ARCHITECTURAL PROFILE
The Torre Seis building intends to insert itself in the city as an atypical piece of Quito’s contemporary office design. The proposal seeks an expression in which volume plasticity and materiality predominate. Torre Seis is a building with a significant ecological awareness, as it seeks to connect street and city through public and semi-public spaces that reinforce its urbanity.
The building is nonconforming in the sense that it does not try to permeate, like most office buildings, through large panes of glass. Instead, it is wrapped in a solid skin of exposed concrete that breaks depending on the different visual foci of the buildings urban orientation towards the city.

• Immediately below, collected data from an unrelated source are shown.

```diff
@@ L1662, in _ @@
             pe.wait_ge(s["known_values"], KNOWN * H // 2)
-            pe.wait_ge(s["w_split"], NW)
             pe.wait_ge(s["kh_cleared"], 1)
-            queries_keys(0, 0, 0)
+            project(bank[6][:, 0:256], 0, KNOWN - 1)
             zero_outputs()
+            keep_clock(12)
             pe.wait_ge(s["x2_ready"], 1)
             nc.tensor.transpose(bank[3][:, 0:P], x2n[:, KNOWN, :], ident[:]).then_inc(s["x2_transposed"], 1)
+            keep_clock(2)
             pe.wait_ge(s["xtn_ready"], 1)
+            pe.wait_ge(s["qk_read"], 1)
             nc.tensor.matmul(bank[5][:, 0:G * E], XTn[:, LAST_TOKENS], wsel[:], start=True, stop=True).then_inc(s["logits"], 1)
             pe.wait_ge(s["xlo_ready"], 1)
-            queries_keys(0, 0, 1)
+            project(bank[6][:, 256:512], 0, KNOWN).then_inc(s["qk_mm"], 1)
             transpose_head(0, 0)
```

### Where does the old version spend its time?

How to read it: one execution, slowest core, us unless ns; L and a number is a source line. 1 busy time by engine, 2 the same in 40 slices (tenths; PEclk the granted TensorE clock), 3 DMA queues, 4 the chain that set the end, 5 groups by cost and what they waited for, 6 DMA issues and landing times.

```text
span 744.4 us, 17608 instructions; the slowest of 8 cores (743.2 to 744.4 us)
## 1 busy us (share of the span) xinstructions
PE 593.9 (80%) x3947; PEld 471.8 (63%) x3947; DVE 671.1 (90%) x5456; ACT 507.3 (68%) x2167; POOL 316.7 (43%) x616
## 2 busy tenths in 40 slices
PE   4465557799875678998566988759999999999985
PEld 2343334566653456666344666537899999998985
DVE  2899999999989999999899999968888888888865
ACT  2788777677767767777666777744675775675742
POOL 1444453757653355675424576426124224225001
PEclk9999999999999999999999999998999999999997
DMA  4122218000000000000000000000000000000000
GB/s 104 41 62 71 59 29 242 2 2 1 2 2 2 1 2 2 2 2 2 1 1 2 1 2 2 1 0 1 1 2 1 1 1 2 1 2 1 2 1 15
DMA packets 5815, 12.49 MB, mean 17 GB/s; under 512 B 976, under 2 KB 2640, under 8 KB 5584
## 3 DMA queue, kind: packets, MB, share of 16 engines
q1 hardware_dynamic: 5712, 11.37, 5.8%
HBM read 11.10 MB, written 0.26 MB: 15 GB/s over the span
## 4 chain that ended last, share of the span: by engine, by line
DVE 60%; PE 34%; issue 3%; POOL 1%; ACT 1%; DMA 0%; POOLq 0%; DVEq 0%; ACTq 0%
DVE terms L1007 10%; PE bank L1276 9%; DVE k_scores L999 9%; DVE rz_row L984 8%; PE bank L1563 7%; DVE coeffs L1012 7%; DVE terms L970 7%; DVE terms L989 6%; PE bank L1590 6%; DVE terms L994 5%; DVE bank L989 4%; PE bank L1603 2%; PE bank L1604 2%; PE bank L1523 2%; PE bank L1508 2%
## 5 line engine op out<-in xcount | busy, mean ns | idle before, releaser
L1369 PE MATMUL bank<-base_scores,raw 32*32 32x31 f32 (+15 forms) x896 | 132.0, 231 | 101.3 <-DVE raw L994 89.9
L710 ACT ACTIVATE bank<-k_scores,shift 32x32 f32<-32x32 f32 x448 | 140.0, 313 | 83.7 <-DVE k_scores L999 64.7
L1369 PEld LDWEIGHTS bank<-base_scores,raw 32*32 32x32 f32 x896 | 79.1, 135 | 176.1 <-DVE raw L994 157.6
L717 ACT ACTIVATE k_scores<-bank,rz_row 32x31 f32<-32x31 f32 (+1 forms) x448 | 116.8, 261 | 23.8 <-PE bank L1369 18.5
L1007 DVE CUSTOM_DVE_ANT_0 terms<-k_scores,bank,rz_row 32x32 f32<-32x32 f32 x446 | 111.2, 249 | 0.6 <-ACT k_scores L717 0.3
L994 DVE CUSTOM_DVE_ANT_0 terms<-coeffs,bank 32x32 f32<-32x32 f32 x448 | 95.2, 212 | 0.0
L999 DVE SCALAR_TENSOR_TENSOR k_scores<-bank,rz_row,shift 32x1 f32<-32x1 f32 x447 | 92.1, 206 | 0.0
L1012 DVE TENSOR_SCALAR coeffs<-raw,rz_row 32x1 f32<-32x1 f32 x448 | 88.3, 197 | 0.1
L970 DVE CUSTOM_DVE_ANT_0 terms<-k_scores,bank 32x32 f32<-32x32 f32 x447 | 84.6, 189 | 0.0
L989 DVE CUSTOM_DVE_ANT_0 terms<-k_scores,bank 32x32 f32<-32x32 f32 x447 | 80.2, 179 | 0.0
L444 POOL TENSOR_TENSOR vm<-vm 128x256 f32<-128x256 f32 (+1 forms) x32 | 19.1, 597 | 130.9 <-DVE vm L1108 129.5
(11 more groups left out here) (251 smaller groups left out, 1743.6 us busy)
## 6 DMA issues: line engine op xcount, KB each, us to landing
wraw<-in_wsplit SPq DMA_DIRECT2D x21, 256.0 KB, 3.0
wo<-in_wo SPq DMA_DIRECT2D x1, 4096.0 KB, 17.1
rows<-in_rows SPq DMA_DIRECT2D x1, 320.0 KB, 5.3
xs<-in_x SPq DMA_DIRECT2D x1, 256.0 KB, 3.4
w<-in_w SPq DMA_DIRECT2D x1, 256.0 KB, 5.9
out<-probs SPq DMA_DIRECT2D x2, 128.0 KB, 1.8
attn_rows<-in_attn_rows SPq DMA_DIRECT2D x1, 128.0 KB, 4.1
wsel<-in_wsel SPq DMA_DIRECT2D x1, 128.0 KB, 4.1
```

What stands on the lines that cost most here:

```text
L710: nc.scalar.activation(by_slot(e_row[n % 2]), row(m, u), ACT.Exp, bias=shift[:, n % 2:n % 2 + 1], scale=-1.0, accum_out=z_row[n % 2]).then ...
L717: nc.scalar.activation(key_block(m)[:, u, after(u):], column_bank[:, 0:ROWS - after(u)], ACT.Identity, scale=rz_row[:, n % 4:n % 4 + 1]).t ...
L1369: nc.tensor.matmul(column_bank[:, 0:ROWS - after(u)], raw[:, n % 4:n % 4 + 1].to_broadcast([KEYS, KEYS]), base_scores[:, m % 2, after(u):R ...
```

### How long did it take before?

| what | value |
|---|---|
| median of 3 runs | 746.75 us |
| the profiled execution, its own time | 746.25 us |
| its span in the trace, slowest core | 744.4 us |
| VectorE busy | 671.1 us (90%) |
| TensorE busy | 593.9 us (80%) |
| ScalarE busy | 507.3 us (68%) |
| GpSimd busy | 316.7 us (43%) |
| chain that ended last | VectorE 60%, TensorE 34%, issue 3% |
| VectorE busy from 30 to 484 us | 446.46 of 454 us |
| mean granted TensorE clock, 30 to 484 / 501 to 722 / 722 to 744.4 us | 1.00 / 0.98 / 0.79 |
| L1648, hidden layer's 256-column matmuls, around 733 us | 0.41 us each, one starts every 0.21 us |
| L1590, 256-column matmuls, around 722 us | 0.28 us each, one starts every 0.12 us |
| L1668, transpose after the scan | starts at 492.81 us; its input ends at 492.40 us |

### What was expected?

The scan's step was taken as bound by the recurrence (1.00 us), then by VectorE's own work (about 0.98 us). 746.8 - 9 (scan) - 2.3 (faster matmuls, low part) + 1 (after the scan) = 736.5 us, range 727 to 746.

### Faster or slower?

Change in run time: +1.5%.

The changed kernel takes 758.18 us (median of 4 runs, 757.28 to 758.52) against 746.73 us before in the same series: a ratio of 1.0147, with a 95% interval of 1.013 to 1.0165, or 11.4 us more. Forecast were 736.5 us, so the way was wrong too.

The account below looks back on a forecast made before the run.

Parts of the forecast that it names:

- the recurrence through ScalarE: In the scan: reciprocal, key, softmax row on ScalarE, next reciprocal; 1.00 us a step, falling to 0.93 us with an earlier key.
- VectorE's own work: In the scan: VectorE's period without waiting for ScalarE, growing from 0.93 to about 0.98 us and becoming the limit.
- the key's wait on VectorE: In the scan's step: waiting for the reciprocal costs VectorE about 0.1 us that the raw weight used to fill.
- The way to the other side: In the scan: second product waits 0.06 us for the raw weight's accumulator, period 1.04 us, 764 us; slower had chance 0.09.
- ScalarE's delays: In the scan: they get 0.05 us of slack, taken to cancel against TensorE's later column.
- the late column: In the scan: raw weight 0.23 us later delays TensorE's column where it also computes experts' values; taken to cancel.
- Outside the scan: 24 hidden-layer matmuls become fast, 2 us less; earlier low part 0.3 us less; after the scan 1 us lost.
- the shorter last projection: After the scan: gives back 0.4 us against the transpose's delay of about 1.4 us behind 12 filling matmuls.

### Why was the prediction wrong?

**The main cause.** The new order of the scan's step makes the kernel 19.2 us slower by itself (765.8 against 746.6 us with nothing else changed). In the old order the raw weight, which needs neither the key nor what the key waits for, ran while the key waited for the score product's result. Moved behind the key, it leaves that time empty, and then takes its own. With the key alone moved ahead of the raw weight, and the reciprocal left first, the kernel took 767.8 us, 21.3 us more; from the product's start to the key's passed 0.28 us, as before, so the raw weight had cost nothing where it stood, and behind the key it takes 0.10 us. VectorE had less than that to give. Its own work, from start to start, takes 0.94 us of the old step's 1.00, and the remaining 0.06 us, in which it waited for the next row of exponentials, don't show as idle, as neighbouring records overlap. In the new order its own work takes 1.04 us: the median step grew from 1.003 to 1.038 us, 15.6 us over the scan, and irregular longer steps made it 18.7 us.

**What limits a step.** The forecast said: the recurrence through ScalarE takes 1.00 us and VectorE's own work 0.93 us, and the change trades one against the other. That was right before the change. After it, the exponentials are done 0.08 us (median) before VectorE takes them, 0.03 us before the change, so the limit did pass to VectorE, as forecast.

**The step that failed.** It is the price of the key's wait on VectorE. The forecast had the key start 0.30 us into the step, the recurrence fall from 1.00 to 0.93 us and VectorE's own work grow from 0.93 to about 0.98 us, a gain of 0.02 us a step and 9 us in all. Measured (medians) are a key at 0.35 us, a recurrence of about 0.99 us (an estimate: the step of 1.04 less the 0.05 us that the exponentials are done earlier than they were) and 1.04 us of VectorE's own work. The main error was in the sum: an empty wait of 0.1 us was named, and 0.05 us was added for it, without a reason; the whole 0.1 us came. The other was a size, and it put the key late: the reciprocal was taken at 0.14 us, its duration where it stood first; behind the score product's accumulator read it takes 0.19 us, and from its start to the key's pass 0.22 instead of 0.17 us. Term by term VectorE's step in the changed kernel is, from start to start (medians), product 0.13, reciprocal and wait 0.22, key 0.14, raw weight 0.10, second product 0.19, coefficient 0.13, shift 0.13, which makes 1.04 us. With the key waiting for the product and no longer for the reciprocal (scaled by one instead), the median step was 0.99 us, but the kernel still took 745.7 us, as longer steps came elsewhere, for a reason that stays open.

This skin is made up of exposed concrete modules, therefore allowing an ease of clean and low-maintenance construction. When contrasting with the glass panels, the concrete envelope combines the desired plastic and sculptural conditions for its volume and also regulates internal thermal impact.
PERMEABILITY AND PUBLIC SPACE
Since the site has two fronts at an important intersection, a corner plaza has been created both for building users and public life. The design of green areas with trees and urban furniture makes this congested corner a pleasant space for pedestrian life and urban dynamics. Facing its main front, the Argentina park was of special influence for the building and its plaza. Through a triple-height outdoor covered space, you enter the main lobby where a large glass screen links the outdoor plaza with a double-height space, thus humanizing the scale of the tower at street level.
SUSTAINABILITY
Sustainability was a very important aspect in the design and performance of the building. Having achieved a LEED SILVER certification, the intention of both the promoters and the architects was to exceed the conventional in terms of ecological contributions.
Torre Seis has several wooded plant surfaces that invigorate the exterior spaces of the building at different heights. Vegetation is abundant and overflows at various points of the building, making it highly visible from various points of the city. On the roof terrace, a large garden park, endemic plants, trails, and leisure spaces are present for the enjoyment of its users as they witness stunning views of the Pichincha volcano.
Given the site’s adjacency to an “Eco Vía” public transportation stop, Torre Seis encourages the use and benefit of public transport and bicycles. The building complies with the minimum number of parking spaces required by local building code, while additionally providing 30 parking spaces for bicycles and low-emission vehicles.
The project specifications propose efficiency in the performance of the building towards optimum comfort of its users in matters of air conditioning, temperature control, sunlight, and recreational areas. All windows are low-emission chamber glass with thermal and acoustic properties required by LEED certification. The outer skin is made up of low maintenance exposed concrete panels that also contribute to thermal control of the interiors by reflecting heat on sunny days. The use of concrete, as opposed to other local materials, minimizes the transport of raw materials to the construction site as well.
In its facade with the highest solar incidence, which coincidentally offers the best views, we opted for horizontal shaders that double the effectiveness of the glass used.
These and other aspects of the project contributed towards its LEED SILVER certification, as well as the project’s vision for a better ecological conservation of the city.
CITY AND ART
The promoters vision to carry out a project of not only architectural, but also of cultural contribution led them to call for an artwork contest for both the interior and exterior of the building. Consequently, two large-format pieces from Marcelo Aguirre and Juana Cordova now decorate the lobby and the covered plaza respectively. This lost tradition of bestowing buildings with art pieces has now been recovered in Torre Seis, where architecture and art converse once again, providing a cultural legacy for its users and passers-by who choose to walk our city.